## Records for this task
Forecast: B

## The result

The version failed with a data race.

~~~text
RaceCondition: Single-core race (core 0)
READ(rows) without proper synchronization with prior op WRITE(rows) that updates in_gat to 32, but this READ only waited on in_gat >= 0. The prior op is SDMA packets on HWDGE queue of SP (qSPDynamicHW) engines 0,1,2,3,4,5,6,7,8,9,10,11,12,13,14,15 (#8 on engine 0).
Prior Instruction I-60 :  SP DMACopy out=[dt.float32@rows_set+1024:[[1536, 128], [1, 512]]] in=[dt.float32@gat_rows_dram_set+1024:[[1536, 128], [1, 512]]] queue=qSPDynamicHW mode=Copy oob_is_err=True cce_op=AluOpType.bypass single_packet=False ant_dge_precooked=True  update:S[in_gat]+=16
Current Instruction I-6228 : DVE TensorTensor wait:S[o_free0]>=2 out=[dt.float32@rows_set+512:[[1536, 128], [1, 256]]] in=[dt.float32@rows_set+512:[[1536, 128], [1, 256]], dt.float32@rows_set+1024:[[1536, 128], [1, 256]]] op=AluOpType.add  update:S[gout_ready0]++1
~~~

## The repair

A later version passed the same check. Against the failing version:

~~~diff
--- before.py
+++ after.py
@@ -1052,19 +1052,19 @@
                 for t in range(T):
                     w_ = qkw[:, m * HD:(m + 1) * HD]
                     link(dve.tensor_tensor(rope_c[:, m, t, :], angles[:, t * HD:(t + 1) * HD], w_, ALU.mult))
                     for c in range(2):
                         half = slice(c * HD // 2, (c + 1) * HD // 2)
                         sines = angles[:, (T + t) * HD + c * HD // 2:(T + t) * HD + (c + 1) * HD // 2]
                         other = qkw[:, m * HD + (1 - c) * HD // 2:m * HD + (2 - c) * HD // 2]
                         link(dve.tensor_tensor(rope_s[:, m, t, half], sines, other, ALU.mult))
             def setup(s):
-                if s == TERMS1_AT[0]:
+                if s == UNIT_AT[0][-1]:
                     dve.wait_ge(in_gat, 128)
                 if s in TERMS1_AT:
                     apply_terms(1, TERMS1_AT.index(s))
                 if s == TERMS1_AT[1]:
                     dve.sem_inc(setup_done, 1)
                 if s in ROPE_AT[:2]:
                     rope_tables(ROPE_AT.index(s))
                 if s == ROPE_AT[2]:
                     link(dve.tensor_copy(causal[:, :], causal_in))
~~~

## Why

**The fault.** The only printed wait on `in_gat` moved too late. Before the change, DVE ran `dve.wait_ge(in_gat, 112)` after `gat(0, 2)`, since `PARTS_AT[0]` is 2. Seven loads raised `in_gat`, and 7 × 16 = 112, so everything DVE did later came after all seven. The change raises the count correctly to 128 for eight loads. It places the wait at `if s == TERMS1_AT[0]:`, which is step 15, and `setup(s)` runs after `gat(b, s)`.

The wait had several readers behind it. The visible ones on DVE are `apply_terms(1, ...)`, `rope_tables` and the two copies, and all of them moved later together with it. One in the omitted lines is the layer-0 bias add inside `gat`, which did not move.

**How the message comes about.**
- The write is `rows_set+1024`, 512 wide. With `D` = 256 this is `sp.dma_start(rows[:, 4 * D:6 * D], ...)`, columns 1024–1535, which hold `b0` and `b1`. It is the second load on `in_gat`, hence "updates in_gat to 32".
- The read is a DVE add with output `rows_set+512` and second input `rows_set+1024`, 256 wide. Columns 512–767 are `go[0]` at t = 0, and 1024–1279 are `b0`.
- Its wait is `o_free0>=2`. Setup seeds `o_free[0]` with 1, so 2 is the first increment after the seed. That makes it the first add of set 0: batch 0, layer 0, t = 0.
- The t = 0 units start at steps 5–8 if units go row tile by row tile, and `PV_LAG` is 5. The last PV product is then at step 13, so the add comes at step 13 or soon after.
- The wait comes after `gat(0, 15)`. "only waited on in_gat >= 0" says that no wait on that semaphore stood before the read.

## Assignment
Search the entries for the word "version" and gather every line where it appears.

## Solution below
The version failed with a data race.
A later version passed the same check. Against the failing version:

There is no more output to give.